We implement the OAuth 2.1 draft plus the listed RFCs:

  • Authorization code grant only — no implicit, password, or client-credentials grant.
  • PKCE is required for all clients (RFC 7636), public and confidential alike.
  • code_challenge_method must be S256 — the plain method is rejected.
  • Refresh tokens are rotated on every exchange; reuse triggers full token-chain revocation.
  • Redirect URIs are matched as exact strings (no prefix or substring matching), with one exception: for loopback IP redirect URIs (http://127.0.0.1/..., http://[::1]/...), any port is allowed per RFC 8252 §7.3.
  • Bearer tokens are sent in the Authorization header (RFC 6750). Form and query parameter token transport are not supported.
  • Dynamic client registration is offered as a Mastodon-style subset of RFC 7591.

Endpoints

URL Purpose Spec
/api/v2/apps/ Dynamic client registration RFC 7591 (subset)
/oauth/authorize/ Authorization endpoint OAuth 2.1 §4.1.1
/oauth/token/ Token endpoint OAuth 2.1 §4.1.3, §4.3.1
/oauth/revoke_token/ Token revocation RFC 7009
/api/v2/auth/me/ Inspect the current token

Client types

Type Token-endpoint client auth Use for
public None (PKCE only) Native apps, mobile apps, SPAs, CLIs
confidential HTTP Basic with secret Server-side web apps that can hold a secret

PKCE applies to both. Public clients must not ship a client_secret.

Scopes

Scope Grants
read Every read endpoint is anonymous, so requesting this scope is superfluous.
import Permission to upload images via /api/v2/import/.... Additionally requires the authenticated user to have contributor (staff) status.

The default scope when none is requested is read.
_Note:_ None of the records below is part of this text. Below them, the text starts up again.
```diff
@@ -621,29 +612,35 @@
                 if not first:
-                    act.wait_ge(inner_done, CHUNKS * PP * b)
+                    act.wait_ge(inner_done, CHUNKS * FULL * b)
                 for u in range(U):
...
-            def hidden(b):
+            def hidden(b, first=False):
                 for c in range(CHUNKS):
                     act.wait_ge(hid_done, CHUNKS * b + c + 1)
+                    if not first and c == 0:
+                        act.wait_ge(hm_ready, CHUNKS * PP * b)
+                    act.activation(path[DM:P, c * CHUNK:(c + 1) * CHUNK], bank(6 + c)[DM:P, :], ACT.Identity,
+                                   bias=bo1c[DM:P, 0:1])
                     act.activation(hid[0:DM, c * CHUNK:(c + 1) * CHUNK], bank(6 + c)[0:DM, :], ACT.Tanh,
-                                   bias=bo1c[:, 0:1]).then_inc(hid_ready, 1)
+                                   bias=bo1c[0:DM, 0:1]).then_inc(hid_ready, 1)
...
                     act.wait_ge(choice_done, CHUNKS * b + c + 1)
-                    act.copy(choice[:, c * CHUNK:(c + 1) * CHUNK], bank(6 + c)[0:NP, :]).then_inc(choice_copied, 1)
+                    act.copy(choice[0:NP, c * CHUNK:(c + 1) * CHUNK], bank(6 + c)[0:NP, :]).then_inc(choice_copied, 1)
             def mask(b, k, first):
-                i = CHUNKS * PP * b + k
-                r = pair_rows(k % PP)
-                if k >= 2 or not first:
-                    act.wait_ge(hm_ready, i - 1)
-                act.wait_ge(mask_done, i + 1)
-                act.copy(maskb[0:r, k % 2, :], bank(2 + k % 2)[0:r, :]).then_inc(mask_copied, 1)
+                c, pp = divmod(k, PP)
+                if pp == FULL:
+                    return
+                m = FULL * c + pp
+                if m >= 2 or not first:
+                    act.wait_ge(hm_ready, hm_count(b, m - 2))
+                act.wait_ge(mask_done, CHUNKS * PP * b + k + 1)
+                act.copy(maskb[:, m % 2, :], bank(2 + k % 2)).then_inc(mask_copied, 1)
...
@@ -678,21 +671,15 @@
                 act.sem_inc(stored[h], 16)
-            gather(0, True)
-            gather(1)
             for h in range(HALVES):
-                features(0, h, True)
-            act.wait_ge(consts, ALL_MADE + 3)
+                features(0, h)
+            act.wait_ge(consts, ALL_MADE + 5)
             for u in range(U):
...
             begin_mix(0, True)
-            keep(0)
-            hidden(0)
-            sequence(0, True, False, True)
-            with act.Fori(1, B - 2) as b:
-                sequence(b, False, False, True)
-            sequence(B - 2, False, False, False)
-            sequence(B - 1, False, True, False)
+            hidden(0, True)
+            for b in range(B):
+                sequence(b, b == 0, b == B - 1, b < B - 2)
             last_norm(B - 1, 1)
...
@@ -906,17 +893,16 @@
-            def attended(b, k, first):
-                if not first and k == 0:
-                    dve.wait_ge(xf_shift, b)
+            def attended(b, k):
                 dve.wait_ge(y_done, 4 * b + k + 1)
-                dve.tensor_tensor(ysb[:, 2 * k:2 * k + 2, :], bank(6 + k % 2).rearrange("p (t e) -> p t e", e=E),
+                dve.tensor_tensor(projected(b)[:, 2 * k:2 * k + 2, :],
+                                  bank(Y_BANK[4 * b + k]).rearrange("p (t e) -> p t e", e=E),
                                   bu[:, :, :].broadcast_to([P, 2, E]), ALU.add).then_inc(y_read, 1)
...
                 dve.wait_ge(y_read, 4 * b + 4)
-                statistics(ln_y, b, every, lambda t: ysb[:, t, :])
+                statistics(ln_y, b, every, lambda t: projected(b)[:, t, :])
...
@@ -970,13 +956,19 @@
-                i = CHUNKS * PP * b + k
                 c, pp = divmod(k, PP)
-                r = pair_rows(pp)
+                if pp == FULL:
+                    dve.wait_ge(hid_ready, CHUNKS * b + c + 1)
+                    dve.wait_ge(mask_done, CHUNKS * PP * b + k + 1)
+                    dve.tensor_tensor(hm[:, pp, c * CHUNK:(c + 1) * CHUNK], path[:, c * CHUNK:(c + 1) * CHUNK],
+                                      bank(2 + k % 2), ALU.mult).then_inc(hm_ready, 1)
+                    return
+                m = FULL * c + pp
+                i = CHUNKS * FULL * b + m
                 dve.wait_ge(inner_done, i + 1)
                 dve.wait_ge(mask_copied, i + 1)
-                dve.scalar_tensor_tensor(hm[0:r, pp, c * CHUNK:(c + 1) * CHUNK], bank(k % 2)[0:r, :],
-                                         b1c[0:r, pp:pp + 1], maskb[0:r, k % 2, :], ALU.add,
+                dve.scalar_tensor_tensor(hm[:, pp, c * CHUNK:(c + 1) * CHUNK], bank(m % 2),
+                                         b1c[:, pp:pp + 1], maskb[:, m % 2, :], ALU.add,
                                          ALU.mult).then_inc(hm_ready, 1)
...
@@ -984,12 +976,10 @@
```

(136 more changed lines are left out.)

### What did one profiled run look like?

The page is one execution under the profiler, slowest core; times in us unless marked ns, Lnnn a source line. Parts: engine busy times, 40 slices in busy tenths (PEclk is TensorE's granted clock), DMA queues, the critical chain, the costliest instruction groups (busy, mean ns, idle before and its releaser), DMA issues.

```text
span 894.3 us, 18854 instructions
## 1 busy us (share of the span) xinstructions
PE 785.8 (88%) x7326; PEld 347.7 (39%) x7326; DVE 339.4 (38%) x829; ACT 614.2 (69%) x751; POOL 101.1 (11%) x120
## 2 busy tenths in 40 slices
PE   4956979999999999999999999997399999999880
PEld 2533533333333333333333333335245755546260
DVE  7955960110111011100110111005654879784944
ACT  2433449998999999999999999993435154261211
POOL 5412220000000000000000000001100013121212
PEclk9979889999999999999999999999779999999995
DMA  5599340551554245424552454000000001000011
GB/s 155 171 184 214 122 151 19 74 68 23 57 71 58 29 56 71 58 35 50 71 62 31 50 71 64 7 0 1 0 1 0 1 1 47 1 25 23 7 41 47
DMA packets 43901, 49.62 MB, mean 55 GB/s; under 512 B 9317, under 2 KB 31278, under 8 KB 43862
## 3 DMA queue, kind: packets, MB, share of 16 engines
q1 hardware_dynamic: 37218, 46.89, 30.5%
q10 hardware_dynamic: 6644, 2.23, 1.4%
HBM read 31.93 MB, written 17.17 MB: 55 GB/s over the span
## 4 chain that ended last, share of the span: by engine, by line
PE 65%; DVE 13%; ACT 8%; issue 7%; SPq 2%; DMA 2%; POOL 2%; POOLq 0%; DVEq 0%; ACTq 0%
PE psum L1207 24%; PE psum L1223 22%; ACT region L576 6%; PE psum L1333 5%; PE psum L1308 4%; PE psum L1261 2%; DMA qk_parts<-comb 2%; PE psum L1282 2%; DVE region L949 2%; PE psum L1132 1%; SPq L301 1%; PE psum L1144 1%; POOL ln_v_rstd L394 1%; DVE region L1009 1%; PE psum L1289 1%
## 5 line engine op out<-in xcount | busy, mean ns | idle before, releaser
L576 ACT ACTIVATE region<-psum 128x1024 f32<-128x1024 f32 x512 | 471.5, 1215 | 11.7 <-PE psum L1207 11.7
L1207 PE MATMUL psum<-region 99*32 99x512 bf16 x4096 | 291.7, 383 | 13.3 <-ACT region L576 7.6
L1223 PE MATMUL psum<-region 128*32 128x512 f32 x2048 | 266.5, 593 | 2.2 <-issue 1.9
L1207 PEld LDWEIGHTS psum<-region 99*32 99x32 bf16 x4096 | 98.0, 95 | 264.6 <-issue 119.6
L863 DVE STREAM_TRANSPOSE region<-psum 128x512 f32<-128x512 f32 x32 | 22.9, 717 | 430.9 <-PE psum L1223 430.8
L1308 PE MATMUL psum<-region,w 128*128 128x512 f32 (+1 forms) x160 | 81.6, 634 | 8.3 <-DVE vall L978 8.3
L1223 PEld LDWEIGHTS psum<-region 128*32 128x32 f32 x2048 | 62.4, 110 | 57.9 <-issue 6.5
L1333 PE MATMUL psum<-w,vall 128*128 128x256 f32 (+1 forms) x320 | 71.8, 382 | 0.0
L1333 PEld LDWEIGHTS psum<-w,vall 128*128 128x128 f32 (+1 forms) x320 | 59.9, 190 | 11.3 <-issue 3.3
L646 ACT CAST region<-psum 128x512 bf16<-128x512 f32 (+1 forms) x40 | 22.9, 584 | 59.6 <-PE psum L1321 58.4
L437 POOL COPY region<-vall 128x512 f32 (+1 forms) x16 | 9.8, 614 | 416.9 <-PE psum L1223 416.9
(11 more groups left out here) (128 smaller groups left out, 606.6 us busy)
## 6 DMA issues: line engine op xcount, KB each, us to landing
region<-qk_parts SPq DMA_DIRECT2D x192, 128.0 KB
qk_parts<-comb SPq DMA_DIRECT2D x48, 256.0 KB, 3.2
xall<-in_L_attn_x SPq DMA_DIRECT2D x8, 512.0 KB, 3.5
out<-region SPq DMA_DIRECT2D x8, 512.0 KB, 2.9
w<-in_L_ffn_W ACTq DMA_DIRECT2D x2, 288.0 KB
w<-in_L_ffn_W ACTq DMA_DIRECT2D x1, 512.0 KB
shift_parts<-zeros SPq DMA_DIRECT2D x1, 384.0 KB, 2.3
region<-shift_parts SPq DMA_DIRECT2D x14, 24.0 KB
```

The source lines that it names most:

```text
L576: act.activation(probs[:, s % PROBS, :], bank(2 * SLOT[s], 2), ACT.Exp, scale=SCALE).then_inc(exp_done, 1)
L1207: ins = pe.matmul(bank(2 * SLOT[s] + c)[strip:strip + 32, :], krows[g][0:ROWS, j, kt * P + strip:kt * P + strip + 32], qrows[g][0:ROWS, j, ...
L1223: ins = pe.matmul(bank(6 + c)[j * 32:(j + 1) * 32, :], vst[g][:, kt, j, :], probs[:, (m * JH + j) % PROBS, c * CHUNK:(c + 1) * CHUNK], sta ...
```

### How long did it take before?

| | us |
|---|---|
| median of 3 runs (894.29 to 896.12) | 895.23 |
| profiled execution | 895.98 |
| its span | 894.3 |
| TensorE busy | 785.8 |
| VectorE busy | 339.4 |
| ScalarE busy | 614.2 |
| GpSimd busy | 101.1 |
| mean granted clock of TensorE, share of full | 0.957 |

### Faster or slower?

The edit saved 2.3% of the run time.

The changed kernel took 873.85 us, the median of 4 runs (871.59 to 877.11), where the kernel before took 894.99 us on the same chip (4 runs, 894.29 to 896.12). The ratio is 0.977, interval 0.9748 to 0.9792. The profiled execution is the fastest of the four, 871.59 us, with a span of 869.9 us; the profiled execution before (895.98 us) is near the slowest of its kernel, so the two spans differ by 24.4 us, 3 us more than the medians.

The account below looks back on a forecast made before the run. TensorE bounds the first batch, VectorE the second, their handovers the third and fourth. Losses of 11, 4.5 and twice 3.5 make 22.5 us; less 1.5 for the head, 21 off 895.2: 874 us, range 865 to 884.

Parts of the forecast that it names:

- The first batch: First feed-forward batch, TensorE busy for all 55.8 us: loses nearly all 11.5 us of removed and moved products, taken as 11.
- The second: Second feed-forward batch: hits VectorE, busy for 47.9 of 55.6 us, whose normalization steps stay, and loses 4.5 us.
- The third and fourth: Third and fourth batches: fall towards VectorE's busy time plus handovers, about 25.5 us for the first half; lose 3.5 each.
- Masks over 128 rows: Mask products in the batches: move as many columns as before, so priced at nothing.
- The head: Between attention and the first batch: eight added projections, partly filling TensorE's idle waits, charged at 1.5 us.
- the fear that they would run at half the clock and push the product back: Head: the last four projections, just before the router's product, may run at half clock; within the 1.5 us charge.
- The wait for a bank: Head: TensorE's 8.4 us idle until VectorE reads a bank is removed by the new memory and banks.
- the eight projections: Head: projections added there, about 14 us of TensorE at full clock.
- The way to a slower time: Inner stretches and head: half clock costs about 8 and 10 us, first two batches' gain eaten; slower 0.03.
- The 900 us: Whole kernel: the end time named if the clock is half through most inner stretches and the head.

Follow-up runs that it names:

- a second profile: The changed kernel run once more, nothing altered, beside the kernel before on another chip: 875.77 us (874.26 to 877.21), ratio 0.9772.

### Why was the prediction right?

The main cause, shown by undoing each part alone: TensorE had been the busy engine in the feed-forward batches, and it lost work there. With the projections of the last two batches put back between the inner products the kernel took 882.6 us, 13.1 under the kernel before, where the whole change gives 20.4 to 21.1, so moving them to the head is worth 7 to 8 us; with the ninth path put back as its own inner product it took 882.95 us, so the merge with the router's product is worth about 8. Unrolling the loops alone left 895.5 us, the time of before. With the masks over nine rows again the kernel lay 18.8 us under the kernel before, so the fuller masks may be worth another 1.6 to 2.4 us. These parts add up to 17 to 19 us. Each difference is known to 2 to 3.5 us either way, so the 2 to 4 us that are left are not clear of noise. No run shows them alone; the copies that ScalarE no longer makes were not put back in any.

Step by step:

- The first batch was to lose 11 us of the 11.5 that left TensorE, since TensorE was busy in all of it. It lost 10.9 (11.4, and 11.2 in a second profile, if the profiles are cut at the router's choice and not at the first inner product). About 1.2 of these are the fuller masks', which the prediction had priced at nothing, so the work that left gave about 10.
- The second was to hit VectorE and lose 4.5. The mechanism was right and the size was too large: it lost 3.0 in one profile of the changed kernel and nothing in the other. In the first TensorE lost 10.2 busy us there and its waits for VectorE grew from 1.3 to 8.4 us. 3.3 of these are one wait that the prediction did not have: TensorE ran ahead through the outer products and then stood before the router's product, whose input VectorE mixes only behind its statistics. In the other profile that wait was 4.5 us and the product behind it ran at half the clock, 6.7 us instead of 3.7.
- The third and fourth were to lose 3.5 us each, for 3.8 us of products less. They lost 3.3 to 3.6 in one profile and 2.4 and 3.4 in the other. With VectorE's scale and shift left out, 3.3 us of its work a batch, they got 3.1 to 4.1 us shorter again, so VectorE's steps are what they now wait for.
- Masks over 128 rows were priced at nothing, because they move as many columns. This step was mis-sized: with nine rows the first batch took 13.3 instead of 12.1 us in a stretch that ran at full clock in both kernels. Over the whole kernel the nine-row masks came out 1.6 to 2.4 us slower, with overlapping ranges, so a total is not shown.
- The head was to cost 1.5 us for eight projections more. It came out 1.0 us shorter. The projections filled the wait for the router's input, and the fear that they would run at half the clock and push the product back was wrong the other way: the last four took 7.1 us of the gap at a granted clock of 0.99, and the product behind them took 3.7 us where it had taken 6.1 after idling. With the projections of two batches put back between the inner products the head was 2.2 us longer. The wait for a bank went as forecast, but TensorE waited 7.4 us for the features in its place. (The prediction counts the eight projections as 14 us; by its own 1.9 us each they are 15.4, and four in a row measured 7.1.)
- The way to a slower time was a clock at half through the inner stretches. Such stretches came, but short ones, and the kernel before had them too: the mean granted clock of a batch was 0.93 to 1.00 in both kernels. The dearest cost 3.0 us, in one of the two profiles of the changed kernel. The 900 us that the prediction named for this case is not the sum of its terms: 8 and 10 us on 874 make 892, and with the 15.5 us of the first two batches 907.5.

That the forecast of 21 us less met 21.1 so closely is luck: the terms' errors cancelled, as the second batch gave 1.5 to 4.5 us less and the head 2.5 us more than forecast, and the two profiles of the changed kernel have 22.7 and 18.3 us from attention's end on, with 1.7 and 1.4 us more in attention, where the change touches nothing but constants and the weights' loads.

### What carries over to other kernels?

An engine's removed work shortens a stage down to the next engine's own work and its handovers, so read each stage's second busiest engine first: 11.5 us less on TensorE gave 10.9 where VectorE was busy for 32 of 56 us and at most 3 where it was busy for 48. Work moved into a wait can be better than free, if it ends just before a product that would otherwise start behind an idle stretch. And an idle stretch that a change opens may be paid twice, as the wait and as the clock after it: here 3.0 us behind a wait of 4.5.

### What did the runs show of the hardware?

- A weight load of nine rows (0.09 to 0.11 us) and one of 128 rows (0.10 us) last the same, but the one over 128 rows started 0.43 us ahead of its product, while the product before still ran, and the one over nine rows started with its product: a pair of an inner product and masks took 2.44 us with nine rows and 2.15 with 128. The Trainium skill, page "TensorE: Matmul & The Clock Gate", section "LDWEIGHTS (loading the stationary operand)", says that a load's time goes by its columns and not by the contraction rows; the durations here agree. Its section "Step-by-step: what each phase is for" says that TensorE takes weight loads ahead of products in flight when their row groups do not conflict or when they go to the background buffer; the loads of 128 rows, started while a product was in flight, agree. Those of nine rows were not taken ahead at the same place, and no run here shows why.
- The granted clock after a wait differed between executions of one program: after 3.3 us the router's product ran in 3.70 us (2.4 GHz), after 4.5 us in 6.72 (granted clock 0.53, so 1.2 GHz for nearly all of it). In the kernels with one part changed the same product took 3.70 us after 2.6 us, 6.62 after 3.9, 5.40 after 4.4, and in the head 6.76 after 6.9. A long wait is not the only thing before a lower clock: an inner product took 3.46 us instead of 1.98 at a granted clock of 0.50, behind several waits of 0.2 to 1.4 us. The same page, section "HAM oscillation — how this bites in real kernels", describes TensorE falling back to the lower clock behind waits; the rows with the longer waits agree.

Additional scopes will be added in the future.

Registering a client

See Apps for the full registration reference.

POST /api/v2/apps/

You receive a client_id (and a client_secret if you registered as confidential). Credentials are valid only on the instance that issued them.

Authorization request

Send the user's browser to the authorization endpoint with the parameters below.

GET https://yesterdays.maprva.org/oauth/authorize/
    ?response_type=code
    &client_id={CLIENT_ID}
    &redirect_uri={REDIRECT_URI}
    &scope=read+import
    &state={STATE}
    &code_challenge={CHALLENGE}
    &code_challenge_method=S256
Parameter Required Notes
response_type yes Must be code.
client_id yes Issued at registration.
redirect_uri yes Exact match against a URI registered for this client.
scope no Space-separated list of scopes. Defaults to read.
state no Opaque value echoed back in the redirect. Strongly recommended even with PKCE.
code_challenge yes Base64url-encoded SHA-256 of the verifier (RFC 7636 §4.2).
code_challenge_method yes Must be S256.

The user sees a consent screen showing your app's name, the requested scopes, and the redirect URI you provided. If they approve, the browser is redirected to your redirect_uri with a code and the state you sent.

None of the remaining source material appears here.